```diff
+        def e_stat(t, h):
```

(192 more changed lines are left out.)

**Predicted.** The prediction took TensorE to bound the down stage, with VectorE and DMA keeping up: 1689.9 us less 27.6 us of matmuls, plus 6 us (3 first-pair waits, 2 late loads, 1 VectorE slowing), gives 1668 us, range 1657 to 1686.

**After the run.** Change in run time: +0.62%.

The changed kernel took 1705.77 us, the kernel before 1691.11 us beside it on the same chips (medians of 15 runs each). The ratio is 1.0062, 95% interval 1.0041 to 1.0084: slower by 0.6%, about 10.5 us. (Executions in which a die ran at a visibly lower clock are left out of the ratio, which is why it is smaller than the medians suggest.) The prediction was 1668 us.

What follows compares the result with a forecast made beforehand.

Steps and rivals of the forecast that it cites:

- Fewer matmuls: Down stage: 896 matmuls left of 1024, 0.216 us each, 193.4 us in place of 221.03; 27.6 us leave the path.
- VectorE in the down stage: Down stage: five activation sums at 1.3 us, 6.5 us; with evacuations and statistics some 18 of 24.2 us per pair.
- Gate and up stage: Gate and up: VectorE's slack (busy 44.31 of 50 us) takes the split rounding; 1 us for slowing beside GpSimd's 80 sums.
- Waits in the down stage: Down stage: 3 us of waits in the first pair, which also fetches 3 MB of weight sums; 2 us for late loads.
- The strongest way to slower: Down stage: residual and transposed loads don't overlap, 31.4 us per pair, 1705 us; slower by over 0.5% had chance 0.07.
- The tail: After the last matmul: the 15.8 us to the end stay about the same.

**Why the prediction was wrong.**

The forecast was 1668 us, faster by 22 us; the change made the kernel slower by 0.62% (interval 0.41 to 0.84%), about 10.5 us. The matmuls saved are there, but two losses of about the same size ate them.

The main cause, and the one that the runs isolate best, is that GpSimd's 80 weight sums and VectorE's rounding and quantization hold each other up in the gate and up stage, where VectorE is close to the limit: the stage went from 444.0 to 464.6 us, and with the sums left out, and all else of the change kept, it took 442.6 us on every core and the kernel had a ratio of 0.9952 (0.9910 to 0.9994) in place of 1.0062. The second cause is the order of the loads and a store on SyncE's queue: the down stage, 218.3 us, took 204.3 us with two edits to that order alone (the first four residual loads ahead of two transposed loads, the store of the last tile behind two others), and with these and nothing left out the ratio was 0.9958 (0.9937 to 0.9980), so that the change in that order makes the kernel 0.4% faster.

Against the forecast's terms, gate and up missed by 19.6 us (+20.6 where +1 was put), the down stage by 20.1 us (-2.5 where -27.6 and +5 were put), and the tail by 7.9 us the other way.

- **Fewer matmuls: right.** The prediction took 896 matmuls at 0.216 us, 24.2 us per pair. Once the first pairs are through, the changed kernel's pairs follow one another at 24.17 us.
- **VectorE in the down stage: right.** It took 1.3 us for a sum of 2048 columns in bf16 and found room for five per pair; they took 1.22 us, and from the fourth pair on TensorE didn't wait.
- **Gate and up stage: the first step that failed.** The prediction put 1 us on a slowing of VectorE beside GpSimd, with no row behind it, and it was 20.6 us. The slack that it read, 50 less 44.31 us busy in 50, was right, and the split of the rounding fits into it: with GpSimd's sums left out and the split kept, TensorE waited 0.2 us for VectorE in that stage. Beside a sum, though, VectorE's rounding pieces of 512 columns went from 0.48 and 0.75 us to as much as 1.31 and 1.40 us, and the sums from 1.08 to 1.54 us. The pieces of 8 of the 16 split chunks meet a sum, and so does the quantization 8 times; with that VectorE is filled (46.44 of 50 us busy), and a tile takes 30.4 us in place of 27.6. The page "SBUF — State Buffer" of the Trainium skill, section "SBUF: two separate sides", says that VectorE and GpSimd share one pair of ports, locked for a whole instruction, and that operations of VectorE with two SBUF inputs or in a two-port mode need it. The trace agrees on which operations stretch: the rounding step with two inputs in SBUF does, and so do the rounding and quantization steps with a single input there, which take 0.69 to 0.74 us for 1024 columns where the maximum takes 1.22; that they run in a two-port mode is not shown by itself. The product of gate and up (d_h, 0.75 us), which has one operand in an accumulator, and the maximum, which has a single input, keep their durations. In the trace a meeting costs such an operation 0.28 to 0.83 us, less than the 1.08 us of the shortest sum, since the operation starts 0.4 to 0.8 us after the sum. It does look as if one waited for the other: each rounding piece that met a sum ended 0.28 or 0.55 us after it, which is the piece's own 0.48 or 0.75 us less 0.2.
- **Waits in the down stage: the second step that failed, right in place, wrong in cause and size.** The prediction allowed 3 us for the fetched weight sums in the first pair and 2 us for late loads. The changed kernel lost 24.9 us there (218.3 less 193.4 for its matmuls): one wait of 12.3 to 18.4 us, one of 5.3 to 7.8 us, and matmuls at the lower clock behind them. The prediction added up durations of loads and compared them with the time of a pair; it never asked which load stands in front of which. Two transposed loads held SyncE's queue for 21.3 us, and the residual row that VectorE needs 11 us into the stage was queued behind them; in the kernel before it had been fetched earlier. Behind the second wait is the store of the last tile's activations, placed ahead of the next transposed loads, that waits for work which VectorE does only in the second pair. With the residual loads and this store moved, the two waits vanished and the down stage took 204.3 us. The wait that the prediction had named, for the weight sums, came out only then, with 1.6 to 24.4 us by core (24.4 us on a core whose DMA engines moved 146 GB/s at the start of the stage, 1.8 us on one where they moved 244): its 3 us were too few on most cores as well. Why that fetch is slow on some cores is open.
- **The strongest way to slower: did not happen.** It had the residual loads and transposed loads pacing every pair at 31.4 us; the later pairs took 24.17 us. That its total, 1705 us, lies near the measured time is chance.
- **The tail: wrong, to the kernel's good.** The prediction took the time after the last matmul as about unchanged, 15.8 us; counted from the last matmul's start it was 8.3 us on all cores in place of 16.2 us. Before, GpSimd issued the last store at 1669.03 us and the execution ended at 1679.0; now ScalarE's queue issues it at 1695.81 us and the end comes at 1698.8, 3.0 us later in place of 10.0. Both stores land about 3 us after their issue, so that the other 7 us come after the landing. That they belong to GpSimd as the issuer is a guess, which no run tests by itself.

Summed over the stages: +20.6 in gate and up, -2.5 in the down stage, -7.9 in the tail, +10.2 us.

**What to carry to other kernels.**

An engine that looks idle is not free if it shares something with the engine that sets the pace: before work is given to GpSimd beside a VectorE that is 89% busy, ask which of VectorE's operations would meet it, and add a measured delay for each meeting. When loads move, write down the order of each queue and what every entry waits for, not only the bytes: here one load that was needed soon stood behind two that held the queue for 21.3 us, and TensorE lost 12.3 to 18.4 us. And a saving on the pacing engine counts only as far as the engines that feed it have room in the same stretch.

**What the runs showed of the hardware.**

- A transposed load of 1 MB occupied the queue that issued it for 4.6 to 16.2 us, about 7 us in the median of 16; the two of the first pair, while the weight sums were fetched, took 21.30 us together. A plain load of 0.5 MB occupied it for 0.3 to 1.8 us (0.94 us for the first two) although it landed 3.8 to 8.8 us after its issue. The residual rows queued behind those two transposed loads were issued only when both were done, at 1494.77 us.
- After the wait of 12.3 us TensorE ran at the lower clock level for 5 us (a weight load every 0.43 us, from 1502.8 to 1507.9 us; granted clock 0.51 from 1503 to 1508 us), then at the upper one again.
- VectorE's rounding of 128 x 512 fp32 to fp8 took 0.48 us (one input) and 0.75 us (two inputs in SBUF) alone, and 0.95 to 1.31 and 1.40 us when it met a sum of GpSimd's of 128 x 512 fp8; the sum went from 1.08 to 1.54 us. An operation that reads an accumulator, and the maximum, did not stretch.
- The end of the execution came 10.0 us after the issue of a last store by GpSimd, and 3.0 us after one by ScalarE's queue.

....

The only acceptable answer is a number: how many lines in the data above hold the word "five".

2